Something had gone wrong, something had gone terribly wrong. They knew.

Then he was running wildly, and they were after him, through the narrow twisting lanes of the old town, seeking a shelter where he knew there was none. In all this town, among all these people whom he’d helped so much, he knew there would be no hiding place.

Finally, winded from his run, he paused against a rough stone wall in a dead-end alley facing the white marble church that was a town landmark. He took a piece of notepaper from his pocket, and a ballpoint pen, and slowly but deliberately began to write a message. It took him two minutes to write the few words, and when he’d finished he folded the paper twice and scrawled two initials on the outside. Then he stuffed the folded paper deep into his pocket.

By that time the two men were standing at the end of the alley, their dark outlines stark against the whiteness of the church beyond. They walked slowly toward him, knowing there was no way out for Cecil Montgomery. The doctor-missionary waited calmly now, his lips moving in a silent prayer.

The taller of the two assassins had a pistol with a silencer on it. The other carried a dagger with a curved blade that caught the morning sunlight.

The man with the dagger struck first.

It was January in London, and the weather was not good. A three-day fog had all but paralyzed air travel, and even on the ground there seemed to be a slow uncertainty about life. Even in his usually cozy office overlooking the Thames, Rand could feel the chill winter dampness. The weather depressed him, and the man across the desk did nothing to brighten his spirits.

“Rand, are you familiar with the island of Buhadi?” Colonel Nelson liked to open conversations with a question, a habit that may have lingered since his early days as a rural schoolmaster.

“Indian Ocean, isn’t it? We granted their independence a year or so ago?”

“That’s the place. It’s always been an oddity, a mixture of races and national interests—Indians, Africans, British, and even some Chinese. Could be a bigger problem than Cyprus if not handled right. Anyway, the Buhadi government’s been pretty much in a state of chaos lately. Two opposing rebel chiefs are claiming authority, and we know the Communists are in there with both feet.”

“What’s our interest, Colonel?” Rand asked.

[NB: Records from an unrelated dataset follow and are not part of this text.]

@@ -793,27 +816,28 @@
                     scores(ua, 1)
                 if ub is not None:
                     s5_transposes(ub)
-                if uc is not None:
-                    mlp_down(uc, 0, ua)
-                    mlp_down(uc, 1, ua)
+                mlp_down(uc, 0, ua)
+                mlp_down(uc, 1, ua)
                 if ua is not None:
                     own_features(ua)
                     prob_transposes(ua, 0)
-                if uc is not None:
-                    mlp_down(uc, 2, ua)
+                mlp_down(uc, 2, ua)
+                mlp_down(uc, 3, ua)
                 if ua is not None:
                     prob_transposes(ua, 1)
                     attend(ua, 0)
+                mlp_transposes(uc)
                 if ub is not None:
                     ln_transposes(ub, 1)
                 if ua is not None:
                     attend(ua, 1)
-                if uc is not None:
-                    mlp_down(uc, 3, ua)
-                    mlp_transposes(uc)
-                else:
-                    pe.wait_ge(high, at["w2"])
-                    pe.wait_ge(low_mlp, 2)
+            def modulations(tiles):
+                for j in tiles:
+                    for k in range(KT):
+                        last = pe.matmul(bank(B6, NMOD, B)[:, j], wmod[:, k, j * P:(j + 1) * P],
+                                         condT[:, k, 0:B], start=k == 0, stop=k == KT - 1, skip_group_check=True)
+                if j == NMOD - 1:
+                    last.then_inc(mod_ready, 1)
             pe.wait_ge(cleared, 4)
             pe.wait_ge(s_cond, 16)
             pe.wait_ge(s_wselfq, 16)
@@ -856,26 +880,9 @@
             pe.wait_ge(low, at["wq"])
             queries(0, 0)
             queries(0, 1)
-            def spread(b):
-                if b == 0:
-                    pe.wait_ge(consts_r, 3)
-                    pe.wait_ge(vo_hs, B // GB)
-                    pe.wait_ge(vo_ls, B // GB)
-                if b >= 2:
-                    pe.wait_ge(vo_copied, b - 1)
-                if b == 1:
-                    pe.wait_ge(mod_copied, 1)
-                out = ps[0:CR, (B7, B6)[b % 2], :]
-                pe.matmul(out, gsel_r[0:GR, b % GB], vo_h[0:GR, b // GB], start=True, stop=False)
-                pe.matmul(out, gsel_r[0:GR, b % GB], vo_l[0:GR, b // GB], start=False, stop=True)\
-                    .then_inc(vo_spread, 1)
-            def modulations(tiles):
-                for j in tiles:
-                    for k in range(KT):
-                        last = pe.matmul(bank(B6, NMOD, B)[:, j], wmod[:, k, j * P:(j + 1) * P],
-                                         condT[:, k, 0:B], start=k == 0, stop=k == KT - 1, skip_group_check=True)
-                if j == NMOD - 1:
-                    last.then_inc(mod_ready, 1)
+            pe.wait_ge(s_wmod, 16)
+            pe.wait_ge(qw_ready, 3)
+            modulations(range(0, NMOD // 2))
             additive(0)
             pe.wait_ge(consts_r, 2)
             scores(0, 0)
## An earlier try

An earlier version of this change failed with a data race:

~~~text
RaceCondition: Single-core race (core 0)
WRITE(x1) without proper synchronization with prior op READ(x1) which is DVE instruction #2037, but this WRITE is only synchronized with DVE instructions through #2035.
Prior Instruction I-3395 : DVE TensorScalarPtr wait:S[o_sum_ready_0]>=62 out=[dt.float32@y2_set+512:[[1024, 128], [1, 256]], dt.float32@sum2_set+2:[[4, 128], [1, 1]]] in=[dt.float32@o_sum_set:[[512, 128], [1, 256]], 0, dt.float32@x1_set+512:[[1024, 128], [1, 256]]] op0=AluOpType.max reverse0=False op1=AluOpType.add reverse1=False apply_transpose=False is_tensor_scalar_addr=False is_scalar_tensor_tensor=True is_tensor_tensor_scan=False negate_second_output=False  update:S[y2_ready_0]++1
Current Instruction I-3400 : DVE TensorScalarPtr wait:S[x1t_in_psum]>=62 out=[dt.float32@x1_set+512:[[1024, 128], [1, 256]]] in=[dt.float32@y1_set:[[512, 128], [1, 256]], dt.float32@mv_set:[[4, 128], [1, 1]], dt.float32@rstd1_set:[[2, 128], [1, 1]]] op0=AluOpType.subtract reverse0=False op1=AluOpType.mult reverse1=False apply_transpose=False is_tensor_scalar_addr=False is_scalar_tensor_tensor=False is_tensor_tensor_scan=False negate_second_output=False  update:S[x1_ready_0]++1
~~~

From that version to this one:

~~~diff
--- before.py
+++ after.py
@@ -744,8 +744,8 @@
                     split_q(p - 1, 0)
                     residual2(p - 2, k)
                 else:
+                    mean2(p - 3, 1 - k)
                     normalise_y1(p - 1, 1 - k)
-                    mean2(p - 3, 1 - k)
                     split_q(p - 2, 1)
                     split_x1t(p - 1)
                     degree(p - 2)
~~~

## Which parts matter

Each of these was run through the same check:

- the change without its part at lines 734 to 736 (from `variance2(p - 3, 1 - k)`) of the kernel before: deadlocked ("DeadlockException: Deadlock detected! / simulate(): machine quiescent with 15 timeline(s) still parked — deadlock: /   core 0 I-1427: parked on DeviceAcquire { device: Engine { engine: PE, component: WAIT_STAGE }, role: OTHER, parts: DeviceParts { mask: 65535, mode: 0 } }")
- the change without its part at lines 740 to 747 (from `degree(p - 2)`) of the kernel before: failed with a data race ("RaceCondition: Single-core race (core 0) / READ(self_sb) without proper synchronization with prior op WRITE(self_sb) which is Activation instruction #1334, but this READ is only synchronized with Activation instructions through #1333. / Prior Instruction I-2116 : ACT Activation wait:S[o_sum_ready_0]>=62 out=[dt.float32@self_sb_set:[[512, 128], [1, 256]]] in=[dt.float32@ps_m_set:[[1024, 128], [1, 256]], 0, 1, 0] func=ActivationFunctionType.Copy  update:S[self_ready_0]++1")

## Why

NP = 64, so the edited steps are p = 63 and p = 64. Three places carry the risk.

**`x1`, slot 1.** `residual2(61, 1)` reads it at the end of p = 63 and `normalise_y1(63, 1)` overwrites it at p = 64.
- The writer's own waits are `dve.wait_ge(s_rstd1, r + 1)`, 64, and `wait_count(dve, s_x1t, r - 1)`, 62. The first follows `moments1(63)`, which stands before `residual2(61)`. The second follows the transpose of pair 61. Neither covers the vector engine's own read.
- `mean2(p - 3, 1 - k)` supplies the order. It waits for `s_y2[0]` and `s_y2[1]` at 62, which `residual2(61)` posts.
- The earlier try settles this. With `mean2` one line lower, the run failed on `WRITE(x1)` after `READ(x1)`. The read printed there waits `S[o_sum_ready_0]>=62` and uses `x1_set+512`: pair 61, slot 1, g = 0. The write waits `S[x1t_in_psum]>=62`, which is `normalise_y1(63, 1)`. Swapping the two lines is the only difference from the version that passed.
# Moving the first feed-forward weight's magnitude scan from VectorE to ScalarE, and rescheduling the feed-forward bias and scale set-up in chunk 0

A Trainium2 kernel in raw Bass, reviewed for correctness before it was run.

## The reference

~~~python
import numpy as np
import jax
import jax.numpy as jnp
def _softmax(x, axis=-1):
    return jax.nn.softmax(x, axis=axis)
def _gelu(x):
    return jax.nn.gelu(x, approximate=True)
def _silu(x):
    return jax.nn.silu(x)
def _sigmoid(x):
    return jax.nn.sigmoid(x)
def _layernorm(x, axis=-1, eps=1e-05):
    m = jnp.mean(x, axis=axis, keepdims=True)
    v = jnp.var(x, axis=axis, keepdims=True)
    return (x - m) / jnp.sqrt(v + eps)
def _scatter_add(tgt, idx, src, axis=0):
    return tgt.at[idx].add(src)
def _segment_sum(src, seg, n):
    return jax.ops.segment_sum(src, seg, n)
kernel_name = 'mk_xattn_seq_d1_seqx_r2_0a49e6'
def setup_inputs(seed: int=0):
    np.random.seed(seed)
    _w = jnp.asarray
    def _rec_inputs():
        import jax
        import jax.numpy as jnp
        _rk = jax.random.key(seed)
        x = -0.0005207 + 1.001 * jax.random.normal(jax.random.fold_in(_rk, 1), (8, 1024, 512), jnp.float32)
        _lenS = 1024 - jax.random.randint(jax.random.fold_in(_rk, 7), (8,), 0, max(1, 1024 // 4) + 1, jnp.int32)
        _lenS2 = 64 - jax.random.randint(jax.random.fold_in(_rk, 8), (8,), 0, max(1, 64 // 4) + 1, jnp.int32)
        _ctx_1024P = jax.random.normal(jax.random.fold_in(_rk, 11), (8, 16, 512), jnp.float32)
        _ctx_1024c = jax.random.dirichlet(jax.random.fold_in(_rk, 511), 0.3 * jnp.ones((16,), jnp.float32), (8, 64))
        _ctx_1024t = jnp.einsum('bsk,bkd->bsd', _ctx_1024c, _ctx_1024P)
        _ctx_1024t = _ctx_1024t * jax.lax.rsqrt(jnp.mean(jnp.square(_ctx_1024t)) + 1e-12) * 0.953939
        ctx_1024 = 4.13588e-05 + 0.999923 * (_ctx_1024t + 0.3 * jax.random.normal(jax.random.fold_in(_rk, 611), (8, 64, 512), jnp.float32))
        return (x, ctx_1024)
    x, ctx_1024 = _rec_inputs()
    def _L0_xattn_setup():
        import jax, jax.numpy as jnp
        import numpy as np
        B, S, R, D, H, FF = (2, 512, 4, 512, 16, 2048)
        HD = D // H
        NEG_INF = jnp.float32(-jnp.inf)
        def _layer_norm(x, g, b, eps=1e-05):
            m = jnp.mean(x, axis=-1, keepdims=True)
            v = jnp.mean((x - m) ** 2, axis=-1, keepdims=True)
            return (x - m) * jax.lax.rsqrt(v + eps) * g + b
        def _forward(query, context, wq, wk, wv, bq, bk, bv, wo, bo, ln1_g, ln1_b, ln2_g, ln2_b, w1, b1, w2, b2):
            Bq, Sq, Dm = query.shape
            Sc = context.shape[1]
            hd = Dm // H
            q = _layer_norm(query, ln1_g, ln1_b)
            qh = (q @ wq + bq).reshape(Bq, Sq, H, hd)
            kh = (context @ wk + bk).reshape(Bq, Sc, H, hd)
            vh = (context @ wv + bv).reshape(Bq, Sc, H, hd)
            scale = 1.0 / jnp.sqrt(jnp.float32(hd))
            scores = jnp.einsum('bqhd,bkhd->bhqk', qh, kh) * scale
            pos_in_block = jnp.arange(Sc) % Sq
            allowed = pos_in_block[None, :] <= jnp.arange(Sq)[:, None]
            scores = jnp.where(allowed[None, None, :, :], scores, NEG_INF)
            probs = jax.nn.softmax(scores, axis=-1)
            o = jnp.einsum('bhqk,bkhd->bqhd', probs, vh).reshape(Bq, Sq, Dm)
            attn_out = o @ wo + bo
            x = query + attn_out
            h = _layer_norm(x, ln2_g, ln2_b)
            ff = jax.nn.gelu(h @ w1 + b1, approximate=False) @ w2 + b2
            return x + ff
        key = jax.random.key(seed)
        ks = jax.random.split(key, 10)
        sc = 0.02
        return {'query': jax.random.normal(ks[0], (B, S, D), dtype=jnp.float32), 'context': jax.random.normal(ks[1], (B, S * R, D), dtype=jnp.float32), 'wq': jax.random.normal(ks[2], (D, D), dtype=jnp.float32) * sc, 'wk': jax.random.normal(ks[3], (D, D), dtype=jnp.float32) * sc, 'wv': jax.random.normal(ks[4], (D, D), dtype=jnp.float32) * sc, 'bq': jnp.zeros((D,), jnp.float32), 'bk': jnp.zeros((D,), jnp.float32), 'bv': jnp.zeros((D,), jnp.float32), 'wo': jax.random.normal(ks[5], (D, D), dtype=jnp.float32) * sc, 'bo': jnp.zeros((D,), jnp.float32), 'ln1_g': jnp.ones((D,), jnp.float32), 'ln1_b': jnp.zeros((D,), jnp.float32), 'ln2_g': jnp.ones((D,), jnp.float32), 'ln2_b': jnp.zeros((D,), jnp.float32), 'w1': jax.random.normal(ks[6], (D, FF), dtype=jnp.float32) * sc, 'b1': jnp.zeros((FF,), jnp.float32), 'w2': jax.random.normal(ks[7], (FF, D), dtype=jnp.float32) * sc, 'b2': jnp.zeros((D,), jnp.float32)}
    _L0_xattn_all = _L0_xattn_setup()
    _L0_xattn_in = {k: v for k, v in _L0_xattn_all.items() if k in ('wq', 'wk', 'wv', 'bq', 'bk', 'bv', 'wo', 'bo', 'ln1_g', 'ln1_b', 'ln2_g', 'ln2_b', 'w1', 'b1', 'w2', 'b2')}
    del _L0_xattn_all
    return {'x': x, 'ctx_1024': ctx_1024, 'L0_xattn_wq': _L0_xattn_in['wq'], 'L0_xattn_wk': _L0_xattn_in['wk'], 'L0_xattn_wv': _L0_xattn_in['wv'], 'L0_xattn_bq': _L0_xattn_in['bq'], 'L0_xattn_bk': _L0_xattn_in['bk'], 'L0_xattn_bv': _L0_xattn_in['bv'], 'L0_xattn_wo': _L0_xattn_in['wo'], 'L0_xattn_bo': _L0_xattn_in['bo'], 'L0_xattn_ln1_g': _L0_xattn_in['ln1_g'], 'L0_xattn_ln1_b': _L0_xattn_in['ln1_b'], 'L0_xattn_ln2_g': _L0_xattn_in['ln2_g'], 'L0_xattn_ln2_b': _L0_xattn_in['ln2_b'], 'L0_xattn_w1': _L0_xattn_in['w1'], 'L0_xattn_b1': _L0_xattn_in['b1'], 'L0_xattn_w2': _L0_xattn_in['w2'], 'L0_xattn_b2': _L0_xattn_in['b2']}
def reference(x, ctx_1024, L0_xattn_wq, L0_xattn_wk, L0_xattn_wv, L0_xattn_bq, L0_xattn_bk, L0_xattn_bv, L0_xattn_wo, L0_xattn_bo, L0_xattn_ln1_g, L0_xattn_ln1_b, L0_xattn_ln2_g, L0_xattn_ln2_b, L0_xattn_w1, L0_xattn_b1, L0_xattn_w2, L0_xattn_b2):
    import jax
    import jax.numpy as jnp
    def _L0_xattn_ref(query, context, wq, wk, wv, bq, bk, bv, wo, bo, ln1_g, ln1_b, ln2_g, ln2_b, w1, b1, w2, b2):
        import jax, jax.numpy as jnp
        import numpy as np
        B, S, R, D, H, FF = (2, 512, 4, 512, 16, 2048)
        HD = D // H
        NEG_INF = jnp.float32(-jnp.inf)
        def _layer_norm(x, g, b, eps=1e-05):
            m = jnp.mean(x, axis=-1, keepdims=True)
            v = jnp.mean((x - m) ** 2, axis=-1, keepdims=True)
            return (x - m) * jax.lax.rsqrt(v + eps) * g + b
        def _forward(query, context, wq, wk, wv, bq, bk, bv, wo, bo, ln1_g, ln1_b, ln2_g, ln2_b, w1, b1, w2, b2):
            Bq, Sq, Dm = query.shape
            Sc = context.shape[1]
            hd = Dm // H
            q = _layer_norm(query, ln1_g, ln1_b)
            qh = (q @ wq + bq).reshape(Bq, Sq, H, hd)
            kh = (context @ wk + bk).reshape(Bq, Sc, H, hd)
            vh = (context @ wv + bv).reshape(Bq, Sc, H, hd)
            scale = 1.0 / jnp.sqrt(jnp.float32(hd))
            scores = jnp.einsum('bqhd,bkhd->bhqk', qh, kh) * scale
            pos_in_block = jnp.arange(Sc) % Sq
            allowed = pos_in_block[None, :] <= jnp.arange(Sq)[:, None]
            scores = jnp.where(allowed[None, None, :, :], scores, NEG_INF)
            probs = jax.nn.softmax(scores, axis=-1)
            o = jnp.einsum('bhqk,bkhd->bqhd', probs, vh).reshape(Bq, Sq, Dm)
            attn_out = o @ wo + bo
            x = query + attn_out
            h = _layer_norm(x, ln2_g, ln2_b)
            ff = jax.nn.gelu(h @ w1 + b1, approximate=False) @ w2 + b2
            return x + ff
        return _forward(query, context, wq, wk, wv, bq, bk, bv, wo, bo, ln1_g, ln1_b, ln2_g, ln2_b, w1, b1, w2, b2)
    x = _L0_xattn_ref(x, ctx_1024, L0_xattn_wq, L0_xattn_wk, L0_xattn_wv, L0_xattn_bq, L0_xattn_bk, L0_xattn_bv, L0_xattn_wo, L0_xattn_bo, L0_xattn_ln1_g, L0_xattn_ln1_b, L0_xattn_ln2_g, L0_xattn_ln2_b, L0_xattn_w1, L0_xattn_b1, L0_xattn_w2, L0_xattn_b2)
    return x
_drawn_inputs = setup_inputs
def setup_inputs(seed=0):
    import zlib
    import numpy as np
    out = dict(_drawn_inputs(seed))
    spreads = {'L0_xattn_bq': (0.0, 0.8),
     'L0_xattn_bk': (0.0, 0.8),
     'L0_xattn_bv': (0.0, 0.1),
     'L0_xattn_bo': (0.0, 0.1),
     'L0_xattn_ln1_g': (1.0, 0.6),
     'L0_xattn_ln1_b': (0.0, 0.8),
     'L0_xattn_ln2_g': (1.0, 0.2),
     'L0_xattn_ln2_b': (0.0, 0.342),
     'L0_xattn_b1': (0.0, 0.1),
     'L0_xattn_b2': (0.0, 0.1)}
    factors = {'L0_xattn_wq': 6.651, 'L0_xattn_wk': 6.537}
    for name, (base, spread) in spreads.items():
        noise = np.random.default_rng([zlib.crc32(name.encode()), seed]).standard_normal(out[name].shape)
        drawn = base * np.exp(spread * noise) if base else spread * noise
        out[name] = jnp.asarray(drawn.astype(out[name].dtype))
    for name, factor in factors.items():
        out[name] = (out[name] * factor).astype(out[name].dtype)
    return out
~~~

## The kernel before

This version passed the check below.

He never cared much for political background, and he was waiting for Colonel Nelson to get to the point.

The Colonel lit one of his familiar cigars. “We have an agent there—at least, we did have until he was killed last Monday. A minister chap named Montgomery. He started working for us after his wife and child were killed on the island. Every Monday morning he reported by cable, using one of our combination ciphers.

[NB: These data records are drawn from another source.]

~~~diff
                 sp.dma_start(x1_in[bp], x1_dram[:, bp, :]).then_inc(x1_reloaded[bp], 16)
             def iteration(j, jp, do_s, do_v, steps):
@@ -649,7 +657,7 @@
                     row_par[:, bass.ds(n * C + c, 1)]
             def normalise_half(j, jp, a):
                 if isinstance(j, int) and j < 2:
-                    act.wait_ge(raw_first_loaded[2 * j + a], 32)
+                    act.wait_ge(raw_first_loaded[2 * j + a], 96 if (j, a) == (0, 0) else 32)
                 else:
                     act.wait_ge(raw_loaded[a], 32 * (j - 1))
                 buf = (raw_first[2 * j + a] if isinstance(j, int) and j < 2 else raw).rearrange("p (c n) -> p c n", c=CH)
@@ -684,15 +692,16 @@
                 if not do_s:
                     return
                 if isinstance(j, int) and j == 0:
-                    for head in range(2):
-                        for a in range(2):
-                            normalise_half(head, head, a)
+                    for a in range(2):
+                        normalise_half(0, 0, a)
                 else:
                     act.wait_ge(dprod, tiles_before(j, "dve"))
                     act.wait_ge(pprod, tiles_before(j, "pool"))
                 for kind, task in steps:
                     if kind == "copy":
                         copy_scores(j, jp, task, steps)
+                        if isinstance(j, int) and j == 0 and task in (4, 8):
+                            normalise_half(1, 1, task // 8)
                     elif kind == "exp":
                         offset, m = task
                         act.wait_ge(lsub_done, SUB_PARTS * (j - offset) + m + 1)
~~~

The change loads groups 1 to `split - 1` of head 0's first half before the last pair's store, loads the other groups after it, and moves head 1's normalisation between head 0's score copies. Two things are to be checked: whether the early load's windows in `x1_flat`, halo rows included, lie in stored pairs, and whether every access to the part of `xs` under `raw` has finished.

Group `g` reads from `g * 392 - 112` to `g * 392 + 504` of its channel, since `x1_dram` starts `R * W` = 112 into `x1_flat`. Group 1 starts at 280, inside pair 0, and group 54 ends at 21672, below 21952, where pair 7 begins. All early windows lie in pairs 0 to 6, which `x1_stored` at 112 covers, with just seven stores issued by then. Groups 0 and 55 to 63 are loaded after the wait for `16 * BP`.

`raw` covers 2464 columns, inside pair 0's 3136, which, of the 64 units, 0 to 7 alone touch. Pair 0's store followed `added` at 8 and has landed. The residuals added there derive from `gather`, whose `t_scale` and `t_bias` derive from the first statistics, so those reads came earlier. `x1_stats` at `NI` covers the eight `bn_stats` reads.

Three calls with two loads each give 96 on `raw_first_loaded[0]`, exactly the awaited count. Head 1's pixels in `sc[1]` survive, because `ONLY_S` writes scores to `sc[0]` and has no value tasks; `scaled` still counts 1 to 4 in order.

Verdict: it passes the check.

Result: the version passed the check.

“Anyway, he’d uncovered evidence linking one of the rebel leaders with the Chinese Reds, and he was to send us the man’s name last Monday. Somehow they found out, and stabbed him to death in an alley. Of course they went through his pockets and took the cablegram he was going to send, along with his notebook and wallet. But they missed this, or else didn’t think it was important.”

Colonel Nelson passed over a folded piece of paper. On the outside were the letters”
C.C.
Rand felt his pulse quicken. The particular branch of British Intelligence of which he was the head was known to insiders as
Double-C,
from its official designation of Concealed Communications. “How’d you get this?” he asked.

“Our embassy man found it on the body and forwarded it to us in a diplomatic pouch.”

Rand unfolded the paper and read the eight words written on it.
Father come our art in is earth bread.

“What do you make of it?” Colonel Nelson asked.

“Looks like a code or cipher of some sort.”

“Especially since he addressed it to your department.”

“He knew about Double-C?”

“All our agents are told of it.”

“You think he wrote this message just before they killed him?”

“I’m sure of it. We’ve checked the handwriting, and even compared the ink with that in a ballpoint pen found on his body. There’s no doubt he wrote it.”

Rand was busy doodling the more obvious possibilities on his pad.
Father come our art in is earth bread.
First letters: F-c-o-a-i-i-e-b. Nothing. Last letters: r-e-r-t-n-s-h-d. Nothing.

Rand put down his pencil and said, “I don’t think it’s one of our standard ciphers. Is it anything your people use?”